WHAT YOU HAVE TO DO — Work out how many lines of the data hold the string "FIND", and reply with that number alone.

═════ RECORD SET

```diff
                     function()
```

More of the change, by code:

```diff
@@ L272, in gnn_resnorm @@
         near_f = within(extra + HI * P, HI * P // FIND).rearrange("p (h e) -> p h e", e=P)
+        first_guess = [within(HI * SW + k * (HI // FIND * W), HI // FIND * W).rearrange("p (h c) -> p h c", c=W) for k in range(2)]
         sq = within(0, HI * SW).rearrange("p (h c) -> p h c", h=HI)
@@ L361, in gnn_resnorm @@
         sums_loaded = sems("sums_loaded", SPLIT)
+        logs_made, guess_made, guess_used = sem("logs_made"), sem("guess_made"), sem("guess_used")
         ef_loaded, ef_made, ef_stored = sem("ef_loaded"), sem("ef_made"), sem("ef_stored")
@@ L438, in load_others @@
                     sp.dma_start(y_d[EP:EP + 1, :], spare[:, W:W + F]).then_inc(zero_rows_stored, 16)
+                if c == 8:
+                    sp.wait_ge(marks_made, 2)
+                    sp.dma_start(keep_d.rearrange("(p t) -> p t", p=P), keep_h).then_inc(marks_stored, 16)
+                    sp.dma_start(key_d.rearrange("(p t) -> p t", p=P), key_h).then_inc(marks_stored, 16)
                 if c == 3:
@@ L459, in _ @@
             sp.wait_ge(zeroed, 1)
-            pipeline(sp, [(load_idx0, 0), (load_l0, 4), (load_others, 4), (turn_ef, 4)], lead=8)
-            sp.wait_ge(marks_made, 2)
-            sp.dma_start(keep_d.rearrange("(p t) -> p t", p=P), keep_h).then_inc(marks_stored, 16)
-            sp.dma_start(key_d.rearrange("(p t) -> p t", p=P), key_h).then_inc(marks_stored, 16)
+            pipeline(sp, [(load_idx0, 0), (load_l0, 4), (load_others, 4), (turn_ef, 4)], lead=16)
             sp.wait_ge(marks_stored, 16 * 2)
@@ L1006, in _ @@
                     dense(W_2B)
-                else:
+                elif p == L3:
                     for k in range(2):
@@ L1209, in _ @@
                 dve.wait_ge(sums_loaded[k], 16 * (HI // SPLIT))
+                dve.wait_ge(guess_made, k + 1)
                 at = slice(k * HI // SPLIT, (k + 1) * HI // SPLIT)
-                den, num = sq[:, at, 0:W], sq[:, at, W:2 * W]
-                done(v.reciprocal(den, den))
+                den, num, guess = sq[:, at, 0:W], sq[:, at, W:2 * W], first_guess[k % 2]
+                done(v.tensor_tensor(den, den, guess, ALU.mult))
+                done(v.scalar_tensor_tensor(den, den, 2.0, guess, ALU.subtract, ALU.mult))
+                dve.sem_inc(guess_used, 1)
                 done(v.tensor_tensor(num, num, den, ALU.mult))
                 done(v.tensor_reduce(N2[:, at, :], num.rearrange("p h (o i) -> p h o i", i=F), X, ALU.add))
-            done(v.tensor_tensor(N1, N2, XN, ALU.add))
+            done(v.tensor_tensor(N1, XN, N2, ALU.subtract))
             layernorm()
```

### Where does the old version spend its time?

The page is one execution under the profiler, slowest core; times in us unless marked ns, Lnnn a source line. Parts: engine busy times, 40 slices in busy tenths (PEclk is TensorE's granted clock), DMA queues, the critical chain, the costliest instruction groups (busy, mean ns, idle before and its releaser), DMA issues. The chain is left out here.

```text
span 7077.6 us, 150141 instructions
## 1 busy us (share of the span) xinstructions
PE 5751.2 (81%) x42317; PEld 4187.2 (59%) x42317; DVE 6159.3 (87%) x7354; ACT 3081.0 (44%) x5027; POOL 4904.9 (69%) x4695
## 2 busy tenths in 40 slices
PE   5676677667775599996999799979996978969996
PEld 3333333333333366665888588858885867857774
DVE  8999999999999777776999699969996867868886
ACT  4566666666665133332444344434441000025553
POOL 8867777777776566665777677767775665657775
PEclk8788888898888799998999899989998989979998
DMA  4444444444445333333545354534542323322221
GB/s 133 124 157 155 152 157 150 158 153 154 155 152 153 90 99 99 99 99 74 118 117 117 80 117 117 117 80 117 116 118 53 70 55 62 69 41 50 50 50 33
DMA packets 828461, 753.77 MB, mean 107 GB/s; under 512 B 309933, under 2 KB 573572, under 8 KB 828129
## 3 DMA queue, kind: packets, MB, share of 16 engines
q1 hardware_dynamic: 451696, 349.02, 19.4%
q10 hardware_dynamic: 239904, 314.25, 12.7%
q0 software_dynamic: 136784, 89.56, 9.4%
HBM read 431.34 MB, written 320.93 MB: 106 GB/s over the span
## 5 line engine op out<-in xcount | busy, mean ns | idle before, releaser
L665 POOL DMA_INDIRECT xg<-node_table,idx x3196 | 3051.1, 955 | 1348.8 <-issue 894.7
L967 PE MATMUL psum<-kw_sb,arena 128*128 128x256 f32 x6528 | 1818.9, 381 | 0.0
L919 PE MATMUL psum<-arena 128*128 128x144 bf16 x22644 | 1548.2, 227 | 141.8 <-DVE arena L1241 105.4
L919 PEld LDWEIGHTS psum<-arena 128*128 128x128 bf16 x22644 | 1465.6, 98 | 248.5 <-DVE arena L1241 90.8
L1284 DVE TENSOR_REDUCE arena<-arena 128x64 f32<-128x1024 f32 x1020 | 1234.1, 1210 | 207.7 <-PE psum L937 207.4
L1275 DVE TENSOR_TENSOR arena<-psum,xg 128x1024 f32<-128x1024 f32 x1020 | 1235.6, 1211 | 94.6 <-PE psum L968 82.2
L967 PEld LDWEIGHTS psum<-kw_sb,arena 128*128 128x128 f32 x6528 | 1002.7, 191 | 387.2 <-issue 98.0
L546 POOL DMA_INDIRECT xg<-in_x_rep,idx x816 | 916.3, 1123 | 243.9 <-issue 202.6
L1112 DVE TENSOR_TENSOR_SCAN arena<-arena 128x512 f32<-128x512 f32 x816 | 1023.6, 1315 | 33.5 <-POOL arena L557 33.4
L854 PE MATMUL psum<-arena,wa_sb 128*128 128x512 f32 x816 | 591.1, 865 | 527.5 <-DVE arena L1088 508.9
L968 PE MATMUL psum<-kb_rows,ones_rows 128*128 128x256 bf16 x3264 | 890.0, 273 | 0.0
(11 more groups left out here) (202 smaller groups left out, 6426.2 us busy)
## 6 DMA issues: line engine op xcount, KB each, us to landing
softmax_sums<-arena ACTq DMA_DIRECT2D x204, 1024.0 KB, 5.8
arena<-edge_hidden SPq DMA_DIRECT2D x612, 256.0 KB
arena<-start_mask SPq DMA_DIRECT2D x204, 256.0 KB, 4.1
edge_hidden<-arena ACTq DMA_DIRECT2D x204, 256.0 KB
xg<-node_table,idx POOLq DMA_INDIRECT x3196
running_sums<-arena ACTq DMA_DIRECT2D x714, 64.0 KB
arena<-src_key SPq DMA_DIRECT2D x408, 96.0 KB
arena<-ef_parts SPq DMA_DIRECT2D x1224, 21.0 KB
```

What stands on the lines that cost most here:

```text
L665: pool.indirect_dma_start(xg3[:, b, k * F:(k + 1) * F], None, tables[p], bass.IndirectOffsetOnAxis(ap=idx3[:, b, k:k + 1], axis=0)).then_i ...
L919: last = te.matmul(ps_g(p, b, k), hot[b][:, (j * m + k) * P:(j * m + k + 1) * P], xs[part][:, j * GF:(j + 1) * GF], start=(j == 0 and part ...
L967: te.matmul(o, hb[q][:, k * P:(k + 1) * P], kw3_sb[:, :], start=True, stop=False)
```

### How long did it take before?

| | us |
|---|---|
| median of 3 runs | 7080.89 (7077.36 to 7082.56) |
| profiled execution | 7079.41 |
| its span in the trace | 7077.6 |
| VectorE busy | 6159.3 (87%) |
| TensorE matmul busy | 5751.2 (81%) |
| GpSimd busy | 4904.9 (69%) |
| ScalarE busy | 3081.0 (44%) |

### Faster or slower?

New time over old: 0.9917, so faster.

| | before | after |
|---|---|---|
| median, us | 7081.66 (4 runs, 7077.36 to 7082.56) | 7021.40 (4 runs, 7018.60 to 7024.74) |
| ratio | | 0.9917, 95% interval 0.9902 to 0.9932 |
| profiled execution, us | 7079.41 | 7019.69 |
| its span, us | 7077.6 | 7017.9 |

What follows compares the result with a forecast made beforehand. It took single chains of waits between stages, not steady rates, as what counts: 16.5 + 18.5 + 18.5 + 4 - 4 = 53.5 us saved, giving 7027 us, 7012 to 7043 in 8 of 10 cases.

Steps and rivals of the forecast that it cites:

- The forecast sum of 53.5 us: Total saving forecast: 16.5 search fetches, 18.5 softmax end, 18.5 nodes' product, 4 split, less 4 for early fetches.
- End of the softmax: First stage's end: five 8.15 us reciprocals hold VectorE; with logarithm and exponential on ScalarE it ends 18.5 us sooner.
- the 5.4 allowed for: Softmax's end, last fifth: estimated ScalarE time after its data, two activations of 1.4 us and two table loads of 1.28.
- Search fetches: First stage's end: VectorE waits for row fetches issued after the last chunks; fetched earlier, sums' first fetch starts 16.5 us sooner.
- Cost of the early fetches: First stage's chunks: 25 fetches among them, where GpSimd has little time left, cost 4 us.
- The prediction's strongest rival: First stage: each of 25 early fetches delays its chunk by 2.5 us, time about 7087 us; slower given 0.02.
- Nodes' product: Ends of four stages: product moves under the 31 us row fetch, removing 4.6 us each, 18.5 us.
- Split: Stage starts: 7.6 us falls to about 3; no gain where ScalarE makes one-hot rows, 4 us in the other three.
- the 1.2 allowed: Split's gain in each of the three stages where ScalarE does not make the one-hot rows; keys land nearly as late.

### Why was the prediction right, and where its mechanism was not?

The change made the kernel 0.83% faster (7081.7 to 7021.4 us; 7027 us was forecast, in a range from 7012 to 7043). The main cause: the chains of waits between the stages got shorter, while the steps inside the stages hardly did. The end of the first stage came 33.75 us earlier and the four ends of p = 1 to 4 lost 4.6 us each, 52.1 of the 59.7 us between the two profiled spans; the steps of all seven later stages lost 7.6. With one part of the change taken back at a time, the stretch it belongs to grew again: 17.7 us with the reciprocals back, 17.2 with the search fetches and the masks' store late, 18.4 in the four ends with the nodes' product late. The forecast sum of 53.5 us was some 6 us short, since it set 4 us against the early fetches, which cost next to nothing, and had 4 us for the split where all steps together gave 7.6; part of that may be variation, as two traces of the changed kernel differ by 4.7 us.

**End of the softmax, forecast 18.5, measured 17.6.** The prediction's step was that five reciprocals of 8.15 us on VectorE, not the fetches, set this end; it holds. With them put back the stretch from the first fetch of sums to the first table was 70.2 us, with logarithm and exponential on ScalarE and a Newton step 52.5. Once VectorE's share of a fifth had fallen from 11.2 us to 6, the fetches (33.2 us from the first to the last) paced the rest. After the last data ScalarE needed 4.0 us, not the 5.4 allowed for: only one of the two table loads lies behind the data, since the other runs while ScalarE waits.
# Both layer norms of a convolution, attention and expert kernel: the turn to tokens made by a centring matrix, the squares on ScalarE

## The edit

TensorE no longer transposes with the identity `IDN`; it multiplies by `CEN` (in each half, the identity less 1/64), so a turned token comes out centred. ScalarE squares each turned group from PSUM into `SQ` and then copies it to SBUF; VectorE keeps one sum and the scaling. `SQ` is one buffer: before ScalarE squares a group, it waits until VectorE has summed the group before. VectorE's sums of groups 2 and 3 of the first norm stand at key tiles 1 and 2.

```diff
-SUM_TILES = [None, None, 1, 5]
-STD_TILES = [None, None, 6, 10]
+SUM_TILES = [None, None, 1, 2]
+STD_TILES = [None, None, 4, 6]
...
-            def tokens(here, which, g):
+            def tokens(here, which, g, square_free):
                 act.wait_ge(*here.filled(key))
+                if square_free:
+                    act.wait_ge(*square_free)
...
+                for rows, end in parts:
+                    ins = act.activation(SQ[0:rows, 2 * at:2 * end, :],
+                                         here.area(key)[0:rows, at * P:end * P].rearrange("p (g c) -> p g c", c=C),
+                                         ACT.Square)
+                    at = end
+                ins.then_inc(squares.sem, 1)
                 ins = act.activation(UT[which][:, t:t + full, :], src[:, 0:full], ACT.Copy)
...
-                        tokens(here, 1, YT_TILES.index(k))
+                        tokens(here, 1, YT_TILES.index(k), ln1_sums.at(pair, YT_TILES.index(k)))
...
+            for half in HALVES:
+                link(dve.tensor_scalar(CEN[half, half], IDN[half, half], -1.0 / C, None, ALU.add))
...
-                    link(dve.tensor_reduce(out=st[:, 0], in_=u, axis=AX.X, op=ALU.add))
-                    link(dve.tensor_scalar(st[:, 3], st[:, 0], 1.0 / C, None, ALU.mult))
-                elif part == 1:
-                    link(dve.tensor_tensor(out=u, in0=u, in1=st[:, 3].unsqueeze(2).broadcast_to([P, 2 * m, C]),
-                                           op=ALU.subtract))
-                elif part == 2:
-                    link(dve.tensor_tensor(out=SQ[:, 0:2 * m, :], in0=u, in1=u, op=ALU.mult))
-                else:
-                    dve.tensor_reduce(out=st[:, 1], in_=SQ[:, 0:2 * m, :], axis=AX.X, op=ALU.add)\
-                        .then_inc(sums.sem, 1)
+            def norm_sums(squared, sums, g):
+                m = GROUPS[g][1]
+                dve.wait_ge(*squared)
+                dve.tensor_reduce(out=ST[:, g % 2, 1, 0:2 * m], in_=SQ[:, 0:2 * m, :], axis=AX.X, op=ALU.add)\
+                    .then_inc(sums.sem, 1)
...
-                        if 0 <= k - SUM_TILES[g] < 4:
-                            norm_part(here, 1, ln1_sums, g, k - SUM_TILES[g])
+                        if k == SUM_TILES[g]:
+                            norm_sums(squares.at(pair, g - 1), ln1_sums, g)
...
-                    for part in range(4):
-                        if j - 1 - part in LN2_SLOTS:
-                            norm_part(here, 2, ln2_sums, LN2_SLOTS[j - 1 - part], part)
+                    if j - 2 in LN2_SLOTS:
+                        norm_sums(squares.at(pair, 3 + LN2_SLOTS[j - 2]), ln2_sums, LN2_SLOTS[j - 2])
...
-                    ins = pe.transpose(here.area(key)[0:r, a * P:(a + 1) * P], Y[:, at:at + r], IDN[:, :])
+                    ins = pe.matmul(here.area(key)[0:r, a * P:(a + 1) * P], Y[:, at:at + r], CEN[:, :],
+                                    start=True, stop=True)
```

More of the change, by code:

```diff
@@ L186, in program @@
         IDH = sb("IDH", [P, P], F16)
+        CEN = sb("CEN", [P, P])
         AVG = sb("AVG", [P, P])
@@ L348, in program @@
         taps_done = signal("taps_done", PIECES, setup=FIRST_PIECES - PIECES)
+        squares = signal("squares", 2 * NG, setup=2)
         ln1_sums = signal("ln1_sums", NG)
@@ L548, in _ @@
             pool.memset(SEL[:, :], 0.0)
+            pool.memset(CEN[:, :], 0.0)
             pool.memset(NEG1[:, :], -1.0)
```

══════════

WRITTEN ANSWER — 2